Même s’il est d’un naturel positif, on sent que la situation pèse lourd sur Piette.

« C’est difficile de continuer de jour en jour et de voir qu’il y a seulement des mauvaises nouvelles. J’ai un nouveau-né d’un mois et demi à la maison que je n’ai presque pas vu. »

Pas à la maison

Signe que l’Impact ne se sent pas dans ses pantoufles, le Bleu-blanc-noir n’a toujours pas gagné « à domicile » comme l’a mentionné Thierry Henry vendredi en faisant référence au Red Bull Arena.

« Il n’y a rien qui ressemble au Stade Saputo ici », a abondé Samuel Piette. 

« Pour être honnête, c’est assez difficile de se sentir à la maison ici, a poursuivi Piette. Le seul truc, c’est qu’on n’a pas besoin de voyager le matin même pour aller affronter un adversaire dans une autre ville. À part ça, il n’y a rien qui est comme à la maison. 

« Je ne mentirai pas, on a hâte et on est motivés en vue de ce match parce qu’on sait qu’ensuite, on revient à la maison pour quelques jours. »

Ligue des champions

Par ailleurs, il est bien possible que le reste de la Ligue des champions soit disputé en décembre après la finale de la MLS, qui, elle, sera jouée le 12 décembre.

Même s’il n’y a rien d’officiel, ce n’est pas une perspective qui emballe particulièrement les joueurs de l’Impact, qui attendent toujours de jouer leur match retour de quart de finale contre CD Olimpia du Honduras.

« Ça ne fait pas fureur au sein du groupe, a admis Samuel Piette. Ça nous amène à la troisième semaine de décembre, et on sait que ces matchs ne seront pas joués à Montréal. 

« Ça veut dire qu’on devrait faire une quarantaine, ça veut aussi dire passer Noël sans voir personne. »

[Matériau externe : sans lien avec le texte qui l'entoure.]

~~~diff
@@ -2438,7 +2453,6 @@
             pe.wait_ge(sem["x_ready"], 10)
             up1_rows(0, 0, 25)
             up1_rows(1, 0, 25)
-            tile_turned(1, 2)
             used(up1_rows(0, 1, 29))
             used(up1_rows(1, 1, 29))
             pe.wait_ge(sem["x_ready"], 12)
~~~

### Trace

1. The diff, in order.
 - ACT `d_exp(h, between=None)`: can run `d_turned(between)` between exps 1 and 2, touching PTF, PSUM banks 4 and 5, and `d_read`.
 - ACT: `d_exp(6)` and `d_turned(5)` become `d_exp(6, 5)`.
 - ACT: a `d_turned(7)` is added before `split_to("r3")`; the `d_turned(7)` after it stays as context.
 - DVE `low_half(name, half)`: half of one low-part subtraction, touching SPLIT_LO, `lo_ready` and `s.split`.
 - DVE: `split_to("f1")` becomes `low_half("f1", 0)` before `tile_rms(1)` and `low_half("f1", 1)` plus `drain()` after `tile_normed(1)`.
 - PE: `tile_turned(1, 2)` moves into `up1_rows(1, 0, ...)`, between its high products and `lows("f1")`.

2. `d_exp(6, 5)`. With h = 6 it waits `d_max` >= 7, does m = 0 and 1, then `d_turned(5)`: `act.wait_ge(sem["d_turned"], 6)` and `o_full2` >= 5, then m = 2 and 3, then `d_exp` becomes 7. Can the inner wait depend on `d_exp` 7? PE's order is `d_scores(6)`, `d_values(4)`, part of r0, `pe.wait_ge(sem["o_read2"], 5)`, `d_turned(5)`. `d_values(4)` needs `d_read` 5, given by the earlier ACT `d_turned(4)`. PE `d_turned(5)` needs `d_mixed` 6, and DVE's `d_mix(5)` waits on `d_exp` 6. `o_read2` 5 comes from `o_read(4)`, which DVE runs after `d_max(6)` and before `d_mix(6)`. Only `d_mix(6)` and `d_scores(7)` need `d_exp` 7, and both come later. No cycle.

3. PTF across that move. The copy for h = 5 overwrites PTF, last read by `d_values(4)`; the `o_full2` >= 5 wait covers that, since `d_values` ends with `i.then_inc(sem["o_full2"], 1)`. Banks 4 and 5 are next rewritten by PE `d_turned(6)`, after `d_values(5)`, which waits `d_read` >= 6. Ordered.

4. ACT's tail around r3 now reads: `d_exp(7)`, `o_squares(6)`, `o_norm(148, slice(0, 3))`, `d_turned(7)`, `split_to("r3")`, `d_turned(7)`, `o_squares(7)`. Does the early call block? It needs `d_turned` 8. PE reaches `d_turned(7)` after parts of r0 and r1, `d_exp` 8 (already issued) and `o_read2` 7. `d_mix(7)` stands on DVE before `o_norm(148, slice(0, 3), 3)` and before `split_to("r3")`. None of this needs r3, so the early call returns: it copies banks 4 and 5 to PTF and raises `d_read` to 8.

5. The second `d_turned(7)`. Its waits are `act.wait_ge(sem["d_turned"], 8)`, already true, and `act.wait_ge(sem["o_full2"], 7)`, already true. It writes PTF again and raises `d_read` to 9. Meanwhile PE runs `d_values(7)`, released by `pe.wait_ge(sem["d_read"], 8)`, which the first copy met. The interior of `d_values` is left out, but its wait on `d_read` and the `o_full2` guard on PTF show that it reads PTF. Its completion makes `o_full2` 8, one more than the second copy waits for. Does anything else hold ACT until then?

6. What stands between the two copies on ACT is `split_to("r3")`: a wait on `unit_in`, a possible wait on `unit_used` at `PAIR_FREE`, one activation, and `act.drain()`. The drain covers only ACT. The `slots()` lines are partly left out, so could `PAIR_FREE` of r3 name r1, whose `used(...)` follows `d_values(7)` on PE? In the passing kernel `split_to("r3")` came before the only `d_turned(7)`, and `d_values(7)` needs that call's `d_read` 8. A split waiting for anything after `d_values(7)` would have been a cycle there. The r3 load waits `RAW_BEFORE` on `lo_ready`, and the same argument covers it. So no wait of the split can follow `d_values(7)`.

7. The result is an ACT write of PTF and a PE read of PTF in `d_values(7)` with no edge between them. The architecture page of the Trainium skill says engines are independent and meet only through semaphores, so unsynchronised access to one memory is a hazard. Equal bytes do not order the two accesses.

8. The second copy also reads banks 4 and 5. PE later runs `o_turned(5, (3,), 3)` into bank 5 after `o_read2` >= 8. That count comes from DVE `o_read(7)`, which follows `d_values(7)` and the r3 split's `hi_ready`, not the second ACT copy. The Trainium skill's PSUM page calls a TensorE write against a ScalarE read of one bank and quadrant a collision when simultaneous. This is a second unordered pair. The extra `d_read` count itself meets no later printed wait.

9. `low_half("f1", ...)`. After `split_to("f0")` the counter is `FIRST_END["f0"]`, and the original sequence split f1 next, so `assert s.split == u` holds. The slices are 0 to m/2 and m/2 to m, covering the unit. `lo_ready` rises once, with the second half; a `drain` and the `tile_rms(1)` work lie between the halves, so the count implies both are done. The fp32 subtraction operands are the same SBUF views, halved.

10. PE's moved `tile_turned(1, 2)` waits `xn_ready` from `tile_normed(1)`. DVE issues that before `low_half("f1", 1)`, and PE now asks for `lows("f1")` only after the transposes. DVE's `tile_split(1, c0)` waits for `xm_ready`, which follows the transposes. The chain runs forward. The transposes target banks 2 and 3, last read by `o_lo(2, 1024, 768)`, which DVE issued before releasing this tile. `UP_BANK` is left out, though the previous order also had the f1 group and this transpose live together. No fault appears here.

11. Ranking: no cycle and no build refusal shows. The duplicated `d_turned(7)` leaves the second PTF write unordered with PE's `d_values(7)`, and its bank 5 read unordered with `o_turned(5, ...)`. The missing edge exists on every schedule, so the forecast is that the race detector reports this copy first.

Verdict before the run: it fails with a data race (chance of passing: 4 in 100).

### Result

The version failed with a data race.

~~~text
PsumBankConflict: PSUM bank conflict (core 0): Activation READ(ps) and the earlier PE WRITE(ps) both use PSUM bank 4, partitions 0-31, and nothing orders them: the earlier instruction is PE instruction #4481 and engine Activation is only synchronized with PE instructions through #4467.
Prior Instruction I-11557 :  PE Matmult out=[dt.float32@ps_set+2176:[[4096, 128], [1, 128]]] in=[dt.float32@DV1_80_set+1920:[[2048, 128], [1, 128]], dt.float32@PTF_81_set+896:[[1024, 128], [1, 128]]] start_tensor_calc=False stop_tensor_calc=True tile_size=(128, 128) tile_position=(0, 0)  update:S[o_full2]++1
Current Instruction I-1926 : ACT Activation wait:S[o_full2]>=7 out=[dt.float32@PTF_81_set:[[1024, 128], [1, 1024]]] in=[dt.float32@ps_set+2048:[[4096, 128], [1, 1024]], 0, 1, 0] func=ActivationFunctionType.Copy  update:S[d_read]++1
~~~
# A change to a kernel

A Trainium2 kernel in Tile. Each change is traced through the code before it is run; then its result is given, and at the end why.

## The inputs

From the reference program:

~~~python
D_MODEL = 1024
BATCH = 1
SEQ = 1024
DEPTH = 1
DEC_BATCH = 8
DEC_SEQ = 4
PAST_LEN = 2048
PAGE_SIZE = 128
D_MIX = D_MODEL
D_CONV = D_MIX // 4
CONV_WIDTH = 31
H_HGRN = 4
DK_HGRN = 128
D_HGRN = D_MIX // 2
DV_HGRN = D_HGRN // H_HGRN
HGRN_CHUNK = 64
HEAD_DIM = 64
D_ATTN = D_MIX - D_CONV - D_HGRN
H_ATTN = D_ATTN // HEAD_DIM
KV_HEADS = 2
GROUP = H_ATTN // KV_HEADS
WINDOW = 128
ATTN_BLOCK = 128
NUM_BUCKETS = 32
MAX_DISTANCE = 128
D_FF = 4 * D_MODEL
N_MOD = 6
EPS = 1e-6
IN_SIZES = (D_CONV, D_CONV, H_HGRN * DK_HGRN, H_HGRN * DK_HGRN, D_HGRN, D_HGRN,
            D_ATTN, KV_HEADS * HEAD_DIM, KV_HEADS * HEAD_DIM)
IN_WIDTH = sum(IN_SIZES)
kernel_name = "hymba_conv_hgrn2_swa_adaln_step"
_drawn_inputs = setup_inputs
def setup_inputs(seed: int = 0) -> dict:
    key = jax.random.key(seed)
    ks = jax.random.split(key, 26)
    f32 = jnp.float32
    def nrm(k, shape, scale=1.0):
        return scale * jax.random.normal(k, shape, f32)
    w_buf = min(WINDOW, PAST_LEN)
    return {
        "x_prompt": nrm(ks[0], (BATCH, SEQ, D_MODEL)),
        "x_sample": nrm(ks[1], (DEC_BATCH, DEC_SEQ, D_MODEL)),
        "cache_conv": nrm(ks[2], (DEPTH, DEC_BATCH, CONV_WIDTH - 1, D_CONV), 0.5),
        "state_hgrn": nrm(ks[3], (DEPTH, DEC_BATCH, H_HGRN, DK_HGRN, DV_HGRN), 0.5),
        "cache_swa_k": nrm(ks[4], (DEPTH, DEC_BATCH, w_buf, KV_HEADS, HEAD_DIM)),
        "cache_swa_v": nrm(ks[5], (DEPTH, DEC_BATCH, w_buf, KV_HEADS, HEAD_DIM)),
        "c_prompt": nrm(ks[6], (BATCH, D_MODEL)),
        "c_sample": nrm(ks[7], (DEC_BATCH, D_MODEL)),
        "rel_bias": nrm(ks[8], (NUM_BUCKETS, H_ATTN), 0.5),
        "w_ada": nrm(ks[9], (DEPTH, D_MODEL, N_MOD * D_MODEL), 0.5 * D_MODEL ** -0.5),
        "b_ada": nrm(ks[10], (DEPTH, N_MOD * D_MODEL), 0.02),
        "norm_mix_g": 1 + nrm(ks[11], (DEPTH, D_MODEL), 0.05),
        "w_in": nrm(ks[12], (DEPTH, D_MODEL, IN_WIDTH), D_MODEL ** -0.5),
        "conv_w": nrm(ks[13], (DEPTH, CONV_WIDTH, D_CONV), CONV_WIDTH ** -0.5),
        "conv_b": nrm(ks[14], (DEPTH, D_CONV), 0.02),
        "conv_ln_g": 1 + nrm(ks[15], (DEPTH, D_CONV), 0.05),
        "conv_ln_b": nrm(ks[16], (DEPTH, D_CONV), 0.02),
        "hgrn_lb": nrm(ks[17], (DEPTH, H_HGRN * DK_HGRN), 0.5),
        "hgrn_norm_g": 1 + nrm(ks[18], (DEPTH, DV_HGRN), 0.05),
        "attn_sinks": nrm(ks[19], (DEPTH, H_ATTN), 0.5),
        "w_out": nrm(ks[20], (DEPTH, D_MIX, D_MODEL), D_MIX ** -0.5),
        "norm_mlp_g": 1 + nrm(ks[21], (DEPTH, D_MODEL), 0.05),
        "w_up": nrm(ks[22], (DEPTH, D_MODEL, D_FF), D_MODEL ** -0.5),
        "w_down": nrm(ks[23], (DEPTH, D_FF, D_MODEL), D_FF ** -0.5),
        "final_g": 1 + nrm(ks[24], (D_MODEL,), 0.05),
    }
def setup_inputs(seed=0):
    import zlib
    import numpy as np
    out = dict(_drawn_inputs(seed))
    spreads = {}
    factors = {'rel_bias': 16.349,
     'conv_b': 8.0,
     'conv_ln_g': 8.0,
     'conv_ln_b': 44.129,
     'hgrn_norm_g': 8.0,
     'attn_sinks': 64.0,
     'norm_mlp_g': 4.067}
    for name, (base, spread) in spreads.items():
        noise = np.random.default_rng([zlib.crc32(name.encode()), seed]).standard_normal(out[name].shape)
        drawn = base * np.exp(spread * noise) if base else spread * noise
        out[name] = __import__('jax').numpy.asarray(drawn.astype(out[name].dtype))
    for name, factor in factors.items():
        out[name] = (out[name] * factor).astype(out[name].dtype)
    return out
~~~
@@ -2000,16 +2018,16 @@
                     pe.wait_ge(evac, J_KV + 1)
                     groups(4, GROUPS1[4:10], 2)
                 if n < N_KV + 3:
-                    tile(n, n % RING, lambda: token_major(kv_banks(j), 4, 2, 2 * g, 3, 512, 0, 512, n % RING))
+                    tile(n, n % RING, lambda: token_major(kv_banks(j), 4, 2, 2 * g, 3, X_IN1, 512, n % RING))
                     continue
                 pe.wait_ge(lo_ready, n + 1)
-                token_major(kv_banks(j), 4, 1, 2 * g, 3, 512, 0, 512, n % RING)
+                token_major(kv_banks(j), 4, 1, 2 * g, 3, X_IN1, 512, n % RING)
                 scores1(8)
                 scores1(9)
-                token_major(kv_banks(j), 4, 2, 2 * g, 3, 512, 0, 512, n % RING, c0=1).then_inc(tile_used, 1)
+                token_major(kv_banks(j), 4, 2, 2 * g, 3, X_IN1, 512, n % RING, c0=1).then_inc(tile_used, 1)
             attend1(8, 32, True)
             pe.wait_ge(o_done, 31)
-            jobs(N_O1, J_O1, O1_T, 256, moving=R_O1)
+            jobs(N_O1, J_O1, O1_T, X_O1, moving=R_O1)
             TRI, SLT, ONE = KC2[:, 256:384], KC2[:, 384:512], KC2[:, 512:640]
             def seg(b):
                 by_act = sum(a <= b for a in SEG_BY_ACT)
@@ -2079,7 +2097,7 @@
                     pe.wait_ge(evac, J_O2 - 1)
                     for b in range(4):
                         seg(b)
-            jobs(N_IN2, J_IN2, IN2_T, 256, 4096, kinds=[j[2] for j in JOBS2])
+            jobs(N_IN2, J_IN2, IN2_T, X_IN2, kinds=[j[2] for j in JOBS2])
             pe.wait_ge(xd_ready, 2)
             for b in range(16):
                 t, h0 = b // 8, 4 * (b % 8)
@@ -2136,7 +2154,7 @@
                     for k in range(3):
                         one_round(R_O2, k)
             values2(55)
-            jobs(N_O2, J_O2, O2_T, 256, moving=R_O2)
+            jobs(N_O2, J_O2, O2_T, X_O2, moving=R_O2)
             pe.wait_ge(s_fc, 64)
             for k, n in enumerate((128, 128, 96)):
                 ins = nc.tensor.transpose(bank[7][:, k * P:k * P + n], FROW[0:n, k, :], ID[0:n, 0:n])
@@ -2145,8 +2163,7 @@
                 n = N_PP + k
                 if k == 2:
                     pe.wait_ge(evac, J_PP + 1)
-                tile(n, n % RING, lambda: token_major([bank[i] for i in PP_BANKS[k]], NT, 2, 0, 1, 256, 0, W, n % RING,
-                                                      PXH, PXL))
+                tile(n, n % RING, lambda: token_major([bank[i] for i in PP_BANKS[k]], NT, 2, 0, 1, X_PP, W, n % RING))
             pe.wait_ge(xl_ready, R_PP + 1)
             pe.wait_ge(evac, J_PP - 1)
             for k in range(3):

L’adversaire en 5 points  

En progression

Pendant que Nashville connaît une première année intéressante, la saison initiale de Mami est plus compliquée, mais le vent tourne puisque le club de David Beckham n’a pas perdu à ses trois derniers matchs (2-0-1).

L’effet Higuain

L’arrivée de Gonzalo Higuain n’est peut-être pas étrangère à l’éveil récent du club. En cinq matchs dans un maillot rose, la vedette argentine a amassé un but et une passe, et a surtout servi de stimulant à son équipe en plus d’ajouter une nouvelle dimension sur les jeux arrêtés.

Morgan, une surprise

Lewis Morgan, un ailier écossais de 23 ans, est une relative surprise pour la formation du sud de la Floride puisqu’il en est actuellement le meilleur marqueur avec une récolte de 5 buts et 6 passes en 18 matchs. Morgan a auparavant porté les couleurs du Celtic et de Sunderland.

Attaque anémique

Les problèmes de Miami s’expliquent en grande partie par une attaque anémique qui n’a produit que 18 buts en autant de matchs, soit le quatrième plus faible total de la MLS. On est quand même loin des dix petits buts de Cincinnati.

Pizarro absent

Le joueur désigné Rodolfo Pizarro a raté les trois derniers matchs de l’équipe, qui est aussi privée de son gardien titulaire, Luis Robles. Il a subi une fracture du bras au début du mois. Pizzaro avait inscrit quatre buts en six matchs avant de se blesser.